The Princess of Wales's revelation she is undergoing treatment for cancer has sparked an outpouring of support and well-wishes from around the world. Read the latest, with analysis from royal correspondents Rhiannon Mills and Laura Bundock, below.

Monday 25 March 2024 00:41, UK

  • Princess of Wales
  • Royal Family

Please use Chrome browser for a more accessible video player

  • Kate reveals cancer diagnosis
  • World leaders send messages of support for Kate
  • Kate's public message about health 'almost unprecedented'
  • Celebrities deleting posts after princess reveals 'sobering truth' | Blake Lively sorry for 'silly post'
  • 'Unbelievably upsetting': Public react in Windsor
  • Explainer : What is preventative chemotherapy and when is it used?
  • Rhiannon Mills analysis : This is not a knee-jerk reaction to media coverage
  • Thomas Moore analysis : Chemo can be brutal - but outlook is better than ever
  • Live reporting by Emily Mee and, earlier,  Katie Williams and  Bhvishya Patel

We will be back with more updates tomorrow. In the meantime, you can scroll back to read today's coverage. 

By Rhiannon Mills, royal correspondent

As a family they've been used to having to step into the spotlight. This is a moment when all the Princess of Wales wants to do is protect her children from it. 

As the world processes the news of her cancer diagnosis, her message about the importance of family couldn't have been stronger. And is why we're all being asked to stop speculating about where they now are and leave them alone.

It can't have been easy for her to record it but the more you watch her message and other parts stand out, showing a different, more self assured side of Kate - who usually loathes public speaking. 

Talking directly to others with cancer, she says: "Everyone facing this disease, in whatever form, please do not lose faith or hope. You are not alone."

There is a strength and poignancy to that final phrase that draws comparison with Queen Elizabeth II's rallying words to the nation during COVID, where she said "We'll meet again".

From this future Queen there is no sense of resentment after what must have been a gruelling few weeks. Since her announcement, the social media speculation of #kategate has been replaced by an outpouring of love and sympathy.

With messages from around the globe from some of the world's most famous and influential individuals, this is an acknowledgement of her incredible international status and how highly respected she is.

Throughout her surgery, diagnosis and further treatment, Prince William has been by Kate's side. And his wife is clearly in his thoughts as he's tried to keep going with his public engagements, regularly talking about her whether it was at a homelessness event in Sheffield or decorating biscuits at a youth club in London. 
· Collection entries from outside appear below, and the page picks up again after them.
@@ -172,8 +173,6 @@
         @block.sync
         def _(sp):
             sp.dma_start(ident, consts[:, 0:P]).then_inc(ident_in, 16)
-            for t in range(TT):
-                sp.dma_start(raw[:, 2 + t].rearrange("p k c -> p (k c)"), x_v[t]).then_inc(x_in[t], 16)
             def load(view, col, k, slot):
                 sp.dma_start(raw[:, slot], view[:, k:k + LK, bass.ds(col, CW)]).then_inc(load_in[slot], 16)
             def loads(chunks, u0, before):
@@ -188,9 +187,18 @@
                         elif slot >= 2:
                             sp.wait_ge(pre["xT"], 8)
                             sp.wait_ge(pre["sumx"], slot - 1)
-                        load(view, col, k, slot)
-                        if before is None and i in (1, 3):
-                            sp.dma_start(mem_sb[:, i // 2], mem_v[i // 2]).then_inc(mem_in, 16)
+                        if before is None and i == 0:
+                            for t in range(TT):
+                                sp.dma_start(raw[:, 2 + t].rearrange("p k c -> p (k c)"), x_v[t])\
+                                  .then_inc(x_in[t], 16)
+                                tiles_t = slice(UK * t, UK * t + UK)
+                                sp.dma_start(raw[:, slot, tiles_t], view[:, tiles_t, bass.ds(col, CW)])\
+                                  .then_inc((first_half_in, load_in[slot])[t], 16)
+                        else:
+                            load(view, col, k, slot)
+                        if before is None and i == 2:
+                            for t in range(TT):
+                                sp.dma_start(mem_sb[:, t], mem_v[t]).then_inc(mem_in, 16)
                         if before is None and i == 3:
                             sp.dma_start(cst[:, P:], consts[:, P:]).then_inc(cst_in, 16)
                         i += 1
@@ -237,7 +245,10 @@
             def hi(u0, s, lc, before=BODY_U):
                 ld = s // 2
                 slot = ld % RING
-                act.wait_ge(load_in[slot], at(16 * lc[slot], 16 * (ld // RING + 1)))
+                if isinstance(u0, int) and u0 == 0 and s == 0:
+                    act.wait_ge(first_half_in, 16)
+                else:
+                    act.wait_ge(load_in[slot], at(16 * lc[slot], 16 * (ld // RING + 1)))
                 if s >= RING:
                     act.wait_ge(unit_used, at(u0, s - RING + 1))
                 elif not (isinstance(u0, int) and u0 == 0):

Going solo is something he's going to have to get used to for some time to come, with no clear idea of when we'll see the princess back on royal duties. 

Tessy Ojo was with William for the Diana Award event less than a couple of weeks ago. The charity's chief executive, she's known him for the past 24 years and says his resilience is remarkable. 

"I suppose we, with the benefit of hindsight, now knowing what was going on, it's huge, you know. It gives you a sense of how much they continue to honour service, what it means to them," she says. 

"How he shows up, how they show up, despite all of the stuff that's happening.

She added: "I cannot emphasise enough how much we need to take a step back and allow this family to recover in peace."

He may be heir to the throne but like any partner trying to help their loved one through something like this, he will no doubt feel slightly helpless. A lot of what lies ahead is in the hands of the doctors, but from what I understand he does feel what he can do is really double down on his deep desire to protect his family's privacy.

It is Kate's response and her decision to tell us herself that has been particularly striking. She is a devoted mother, wanting to do the best for her family, and her inner strength is really coming to the fore.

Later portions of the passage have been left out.